**RECORDS PROVIDED:**
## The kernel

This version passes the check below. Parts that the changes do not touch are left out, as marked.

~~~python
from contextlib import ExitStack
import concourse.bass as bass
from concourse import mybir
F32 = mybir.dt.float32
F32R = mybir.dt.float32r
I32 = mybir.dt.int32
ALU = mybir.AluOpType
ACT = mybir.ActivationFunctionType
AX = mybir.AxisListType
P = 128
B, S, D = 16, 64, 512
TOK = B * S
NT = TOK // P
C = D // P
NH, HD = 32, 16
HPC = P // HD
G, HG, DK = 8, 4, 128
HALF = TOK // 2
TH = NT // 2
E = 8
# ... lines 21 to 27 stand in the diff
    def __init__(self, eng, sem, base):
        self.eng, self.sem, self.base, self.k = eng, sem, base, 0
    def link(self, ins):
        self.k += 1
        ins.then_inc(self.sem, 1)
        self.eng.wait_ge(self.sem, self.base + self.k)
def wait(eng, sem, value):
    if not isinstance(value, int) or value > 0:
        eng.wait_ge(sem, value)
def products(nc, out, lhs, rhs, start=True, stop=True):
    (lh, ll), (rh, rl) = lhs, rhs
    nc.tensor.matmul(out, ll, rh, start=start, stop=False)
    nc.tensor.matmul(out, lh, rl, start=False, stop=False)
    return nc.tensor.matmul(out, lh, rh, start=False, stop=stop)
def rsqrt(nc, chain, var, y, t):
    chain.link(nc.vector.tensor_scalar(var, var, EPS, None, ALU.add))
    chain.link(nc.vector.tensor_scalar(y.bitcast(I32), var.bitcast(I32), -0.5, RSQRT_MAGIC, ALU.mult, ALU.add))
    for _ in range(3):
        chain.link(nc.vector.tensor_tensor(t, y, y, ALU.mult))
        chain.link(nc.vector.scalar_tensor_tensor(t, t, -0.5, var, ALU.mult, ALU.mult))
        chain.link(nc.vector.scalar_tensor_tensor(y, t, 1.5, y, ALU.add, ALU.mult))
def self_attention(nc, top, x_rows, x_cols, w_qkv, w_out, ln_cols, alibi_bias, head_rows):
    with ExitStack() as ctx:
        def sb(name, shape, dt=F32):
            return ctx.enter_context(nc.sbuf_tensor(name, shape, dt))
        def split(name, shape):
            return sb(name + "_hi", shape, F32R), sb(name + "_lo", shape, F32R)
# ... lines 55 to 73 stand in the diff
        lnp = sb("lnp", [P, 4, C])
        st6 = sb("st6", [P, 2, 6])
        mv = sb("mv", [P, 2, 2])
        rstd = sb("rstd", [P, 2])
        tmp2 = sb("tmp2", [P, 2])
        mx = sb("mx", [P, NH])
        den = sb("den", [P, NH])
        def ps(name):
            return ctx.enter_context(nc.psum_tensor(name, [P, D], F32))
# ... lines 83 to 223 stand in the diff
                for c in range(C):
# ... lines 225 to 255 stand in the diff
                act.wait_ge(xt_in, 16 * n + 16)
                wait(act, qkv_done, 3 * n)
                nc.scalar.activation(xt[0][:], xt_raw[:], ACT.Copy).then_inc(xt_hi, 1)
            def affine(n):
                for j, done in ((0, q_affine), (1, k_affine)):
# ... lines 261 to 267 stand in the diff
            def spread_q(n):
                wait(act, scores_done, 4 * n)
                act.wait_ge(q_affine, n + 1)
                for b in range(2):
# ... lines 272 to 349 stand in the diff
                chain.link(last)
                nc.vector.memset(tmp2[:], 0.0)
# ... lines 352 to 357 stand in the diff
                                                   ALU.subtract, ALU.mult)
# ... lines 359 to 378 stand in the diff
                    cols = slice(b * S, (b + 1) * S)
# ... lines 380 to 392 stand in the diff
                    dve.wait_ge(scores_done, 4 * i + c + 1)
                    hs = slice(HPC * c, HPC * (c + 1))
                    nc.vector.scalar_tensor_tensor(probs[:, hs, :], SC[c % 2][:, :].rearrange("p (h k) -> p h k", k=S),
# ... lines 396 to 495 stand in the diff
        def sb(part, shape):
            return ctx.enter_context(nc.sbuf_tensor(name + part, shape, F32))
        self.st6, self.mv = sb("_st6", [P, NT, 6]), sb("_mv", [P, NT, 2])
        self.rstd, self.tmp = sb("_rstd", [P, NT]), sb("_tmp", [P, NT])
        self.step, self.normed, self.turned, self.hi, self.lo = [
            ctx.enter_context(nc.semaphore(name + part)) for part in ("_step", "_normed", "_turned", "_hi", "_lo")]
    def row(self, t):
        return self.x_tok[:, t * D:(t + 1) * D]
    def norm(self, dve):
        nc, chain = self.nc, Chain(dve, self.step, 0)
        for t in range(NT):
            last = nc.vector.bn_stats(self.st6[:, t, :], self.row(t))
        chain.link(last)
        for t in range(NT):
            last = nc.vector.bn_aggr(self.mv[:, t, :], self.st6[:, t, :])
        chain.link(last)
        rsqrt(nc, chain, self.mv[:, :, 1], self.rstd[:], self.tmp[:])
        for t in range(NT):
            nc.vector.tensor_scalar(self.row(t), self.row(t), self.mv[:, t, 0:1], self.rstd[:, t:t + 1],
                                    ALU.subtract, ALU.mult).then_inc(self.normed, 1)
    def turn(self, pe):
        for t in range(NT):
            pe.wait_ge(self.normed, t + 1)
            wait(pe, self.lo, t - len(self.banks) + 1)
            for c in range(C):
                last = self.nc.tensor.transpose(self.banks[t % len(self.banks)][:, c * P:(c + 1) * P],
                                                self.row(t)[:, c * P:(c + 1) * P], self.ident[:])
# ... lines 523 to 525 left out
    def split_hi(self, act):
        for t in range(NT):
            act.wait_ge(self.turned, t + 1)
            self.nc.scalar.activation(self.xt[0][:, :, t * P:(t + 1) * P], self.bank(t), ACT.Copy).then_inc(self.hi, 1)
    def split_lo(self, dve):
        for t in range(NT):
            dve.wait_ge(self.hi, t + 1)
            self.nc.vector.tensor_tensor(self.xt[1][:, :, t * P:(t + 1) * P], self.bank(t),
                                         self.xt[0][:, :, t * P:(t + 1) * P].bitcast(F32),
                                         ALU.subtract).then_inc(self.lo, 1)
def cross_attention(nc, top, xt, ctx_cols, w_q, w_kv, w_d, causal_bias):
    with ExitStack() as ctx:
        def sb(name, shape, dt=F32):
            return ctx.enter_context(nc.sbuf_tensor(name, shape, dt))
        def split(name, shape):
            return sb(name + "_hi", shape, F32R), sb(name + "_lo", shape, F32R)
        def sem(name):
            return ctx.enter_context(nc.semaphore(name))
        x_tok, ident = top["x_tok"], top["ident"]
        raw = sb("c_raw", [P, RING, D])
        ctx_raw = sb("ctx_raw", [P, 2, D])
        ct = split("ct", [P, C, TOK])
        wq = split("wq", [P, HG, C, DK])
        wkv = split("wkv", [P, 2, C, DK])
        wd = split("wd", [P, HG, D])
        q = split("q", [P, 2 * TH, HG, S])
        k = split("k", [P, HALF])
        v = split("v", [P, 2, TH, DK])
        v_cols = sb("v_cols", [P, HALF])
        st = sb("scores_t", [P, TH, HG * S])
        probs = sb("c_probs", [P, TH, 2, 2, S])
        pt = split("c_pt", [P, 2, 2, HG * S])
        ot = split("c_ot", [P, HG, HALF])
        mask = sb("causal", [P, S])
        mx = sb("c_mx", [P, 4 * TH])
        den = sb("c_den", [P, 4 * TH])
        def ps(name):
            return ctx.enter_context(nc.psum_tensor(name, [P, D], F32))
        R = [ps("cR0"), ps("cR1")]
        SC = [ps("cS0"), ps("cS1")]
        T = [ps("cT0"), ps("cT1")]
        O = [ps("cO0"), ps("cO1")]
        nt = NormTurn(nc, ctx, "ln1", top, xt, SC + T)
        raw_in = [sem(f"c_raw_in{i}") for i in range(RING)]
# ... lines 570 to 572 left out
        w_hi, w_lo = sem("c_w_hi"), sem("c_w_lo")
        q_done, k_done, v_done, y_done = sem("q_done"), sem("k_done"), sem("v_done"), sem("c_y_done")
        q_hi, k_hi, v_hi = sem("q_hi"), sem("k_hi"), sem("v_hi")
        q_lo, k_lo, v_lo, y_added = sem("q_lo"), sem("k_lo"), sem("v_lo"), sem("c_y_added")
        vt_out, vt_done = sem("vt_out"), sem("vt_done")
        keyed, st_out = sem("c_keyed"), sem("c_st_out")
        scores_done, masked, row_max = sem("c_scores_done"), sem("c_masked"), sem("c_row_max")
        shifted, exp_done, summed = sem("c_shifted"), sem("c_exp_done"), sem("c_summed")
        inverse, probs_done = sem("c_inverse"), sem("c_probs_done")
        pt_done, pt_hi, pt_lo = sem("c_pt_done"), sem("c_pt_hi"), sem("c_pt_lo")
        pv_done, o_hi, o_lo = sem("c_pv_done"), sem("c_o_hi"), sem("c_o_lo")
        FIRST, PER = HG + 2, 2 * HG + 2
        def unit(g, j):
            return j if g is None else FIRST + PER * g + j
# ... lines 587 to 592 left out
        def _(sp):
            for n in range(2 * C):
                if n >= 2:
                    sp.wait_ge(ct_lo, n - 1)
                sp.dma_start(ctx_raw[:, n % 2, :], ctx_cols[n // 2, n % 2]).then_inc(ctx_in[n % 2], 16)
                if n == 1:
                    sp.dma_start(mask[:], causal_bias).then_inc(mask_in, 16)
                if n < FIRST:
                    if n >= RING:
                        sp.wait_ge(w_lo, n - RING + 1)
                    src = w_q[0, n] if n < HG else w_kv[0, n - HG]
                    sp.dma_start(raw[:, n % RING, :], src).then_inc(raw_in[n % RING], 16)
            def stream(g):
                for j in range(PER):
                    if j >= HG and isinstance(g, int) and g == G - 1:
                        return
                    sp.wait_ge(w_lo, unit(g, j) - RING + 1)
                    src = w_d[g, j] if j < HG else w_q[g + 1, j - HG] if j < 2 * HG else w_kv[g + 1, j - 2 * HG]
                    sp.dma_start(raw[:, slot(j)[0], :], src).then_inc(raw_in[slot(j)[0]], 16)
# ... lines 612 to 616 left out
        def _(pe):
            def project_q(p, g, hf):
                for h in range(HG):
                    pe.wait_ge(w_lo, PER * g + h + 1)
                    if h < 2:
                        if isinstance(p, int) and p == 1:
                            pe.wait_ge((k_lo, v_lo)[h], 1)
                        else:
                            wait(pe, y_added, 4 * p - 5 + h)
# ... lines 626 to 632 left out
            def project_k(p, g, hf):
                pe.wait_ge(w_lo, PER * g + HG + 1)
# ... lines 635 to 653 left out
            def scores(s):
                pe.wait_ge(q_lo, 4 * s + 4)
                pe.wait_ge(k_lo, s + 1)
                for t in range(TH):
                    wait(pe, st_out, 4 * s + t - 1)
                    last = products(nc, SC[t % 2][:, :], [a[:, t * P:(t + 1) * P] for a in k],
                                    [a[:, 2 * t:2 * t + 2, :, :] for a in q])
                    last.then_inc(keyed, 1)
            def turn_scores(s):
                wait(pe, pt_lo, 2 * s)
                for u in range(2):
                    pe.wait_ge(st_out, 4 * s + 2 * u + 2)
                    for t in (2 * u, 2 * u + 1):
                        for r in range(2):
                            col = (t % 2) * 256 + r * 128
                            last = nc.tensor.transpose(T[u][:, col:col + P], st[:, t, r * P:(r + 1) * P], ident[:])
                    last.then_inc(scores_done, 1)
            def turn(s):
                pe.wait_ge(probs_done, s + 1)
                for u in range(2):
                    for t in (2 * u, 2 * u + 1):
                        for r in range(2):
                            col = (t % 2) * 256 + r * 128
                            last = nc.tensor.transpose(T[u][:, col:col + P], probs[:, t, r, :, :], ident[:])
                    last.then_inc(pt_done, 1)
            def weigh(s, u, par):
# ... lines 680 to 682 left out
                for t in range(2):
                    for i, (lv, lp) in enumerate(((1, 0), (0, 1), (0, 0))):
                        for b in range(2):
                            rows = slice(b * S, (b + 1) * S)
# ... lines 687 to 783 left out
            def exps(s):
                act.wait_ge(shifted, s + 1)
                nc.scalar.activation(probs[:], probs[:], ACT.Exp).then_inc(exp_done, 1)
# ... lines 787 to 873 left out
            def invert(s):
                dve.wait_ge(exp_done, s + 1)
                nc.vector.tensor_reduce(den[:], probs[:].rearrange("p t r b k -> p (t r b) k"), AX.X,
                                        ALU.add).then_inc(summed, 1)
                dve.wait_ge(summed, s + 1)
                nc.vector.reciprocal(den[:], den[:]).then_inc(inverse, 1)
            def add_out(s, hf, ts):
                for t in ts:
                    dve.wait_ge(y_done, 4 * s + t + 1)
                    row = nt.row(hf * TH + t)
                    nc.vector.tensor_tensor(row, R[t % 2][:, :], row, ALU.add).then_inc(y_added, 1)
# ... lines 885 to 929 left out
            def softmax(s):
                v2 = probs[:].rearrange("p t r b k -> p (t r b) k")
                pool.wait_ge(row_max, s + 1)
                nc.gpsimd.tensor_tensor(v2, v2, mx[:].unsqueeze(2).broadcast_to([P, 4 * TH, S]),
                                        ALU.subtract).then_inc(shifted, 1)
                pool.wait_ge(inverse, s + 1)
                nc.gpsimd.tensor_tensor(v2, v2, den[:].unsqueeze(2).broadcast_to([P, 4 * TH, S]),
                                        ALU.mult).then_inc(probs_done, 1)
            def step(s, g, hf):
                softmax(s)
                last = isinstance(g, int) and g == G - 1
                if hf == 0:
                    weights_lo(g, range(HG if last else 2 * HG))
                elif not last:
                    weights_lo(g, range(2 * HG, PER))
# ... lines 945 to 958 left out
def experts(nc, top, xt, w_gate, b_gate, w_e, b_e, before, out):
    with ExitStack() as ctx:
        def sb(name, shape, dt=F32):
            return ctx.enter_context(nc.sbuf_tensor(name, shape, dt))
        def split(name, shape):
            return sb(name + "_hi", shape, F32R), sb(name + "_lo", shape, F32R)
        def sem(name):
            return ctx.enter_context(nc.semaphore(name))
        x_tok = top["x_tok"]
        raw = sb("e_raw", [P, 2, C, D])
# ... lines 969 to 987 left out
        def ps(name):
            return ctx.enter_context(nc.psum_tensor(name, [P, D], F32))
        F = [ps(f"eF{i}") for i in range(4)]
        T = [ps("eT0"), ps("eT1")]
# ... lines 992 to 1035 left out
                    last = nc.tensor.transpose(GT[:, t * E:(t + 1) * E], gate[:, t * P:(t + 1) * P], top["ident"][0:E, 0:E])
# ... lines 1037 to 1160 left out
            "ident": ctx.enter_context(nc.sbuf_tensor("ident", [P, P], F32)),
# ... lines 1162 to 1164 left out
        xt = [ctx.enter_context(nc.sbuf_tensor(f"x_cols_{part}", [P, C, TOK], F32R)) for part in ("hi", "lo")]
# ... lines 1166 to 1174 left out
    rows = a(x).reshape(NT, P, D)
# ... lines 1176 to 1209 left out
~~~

**YOUR TASK:** If a line in the material above contains "isinstance", show that line.

**ANSWER:**
    if not isinstance(value, int) or value > 0:
                    if j >= HG and isinstance(g, int) and g == G - 1:
                        if isinstance(p, int) and p == 1:
                last = isinstance(g, int) and g == G - 1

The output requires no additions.